* [What to work on]: Find how many lines in the material contain "chip"; your answer should be that number alone.

* [Data shown]:
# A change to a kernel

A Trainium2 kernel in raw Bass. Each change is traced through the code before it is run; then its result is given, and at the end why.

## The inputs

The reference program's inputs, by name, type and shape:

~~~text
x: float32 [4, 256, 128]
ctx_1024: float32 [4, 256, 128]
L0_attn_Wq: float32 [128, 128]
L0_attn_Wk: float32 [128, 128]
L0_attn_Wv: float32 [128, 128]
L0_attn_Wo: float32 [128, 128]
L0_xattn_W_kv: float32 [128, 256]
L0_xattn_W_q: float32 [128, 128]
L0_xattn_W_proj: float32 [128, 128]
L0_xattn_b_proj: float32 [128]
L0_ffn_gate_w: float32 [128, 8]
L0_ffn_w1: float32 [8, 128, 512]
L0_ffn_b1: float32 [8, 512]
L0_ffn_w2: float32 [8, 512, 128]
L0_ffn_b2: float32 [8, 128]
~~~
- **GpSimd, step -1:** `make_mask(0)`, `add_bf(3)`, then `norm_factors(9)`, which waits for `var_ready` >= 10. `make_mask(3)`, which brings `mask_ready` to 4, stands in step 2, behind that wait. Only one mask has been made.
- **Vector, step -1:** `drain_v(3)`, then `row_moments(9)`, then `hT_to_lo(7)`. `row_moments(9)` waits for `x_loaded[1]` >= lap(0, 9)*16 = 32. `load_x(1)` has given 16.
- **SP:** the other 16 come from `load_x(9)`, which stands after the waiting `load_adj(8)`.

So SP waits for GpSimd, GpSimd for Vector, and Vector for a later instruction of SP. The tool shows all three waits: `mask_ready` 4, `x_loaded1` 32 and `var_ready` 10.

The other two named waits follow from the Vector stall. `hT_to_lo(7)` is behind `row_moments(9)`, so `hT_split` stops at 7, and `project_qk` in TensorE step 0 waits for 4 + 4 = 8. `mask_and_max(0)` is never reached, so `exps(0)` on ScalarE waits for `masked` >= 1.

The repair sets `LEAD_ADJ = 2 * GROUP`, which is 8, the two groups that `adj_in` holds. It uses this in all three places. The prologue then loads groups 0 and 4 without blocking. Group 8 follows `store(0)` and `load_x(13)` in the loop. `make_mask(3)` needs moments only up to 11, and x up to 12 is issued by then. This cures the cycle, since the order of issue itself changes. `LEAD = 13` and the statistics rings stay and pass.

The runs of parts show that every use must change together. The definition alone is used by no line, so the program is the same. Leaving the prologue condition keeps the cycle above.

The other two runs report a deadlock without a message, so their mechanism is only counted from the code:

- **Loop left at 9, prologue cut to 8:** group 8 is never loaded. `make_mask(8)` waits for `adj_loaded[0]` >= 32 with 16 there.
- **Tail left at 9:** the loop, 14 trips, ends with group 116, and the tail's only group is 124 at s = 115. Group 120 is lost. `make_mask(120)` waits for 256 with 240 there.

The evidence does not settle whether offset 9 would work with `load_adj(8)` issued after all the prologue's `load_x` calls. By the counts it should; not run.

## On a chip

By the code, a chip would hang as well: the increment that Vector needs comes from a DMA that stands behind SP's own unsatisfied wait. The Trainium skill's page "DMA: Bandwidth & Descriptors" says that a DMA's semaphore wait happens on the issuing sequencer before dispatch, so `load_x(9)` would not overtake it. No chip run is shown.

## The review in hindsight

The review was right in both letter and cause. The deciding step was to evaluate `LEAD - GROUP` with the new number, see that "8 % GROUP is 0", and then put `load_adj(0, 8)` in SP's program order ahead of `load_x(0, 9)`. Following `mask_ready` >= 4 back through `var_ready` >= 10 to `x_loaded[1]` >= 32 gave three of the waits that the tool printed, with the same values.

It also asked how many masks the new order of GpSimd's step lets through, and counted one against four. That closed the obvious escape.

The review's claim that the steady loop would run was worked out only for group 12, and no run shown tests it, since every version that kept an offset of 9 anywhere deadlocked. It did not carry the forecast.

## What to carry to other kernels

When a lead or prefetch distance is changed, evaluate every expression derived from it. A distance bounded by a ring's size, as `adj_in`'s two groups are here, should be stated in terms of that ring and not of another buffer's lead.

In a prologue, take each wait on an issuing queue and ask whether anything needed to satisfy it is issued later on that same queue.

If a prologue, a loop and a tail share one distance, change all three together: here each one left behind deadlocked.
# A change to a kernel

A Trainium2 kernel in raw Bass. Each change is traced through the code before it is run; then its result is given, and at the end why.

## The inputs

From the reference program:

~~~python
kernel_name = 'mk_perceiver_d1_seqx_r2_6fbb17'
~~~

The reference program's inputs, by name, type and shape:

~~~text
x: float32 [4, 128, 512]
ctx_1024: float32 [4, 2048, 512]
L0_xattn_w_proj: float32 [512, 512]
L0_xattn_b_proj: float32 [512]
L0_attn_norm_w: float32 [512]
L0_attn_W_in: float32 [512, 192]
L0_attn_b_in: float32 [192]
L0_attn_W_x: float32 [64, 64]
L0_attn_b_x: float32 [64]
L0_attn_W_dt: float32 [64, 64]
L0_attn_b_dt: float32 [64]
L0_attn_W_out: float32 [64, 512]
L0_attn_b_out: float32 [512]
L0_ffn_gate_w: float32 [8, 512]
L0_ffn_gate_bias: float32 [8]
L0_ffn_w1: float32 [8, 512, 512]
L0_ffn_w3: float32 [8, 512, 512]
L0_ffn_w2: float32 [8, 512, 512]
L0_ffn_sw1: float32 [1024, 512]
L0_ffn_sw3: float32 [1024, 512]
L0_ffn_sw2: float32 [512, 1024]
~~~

* [Response to this exercise]: 2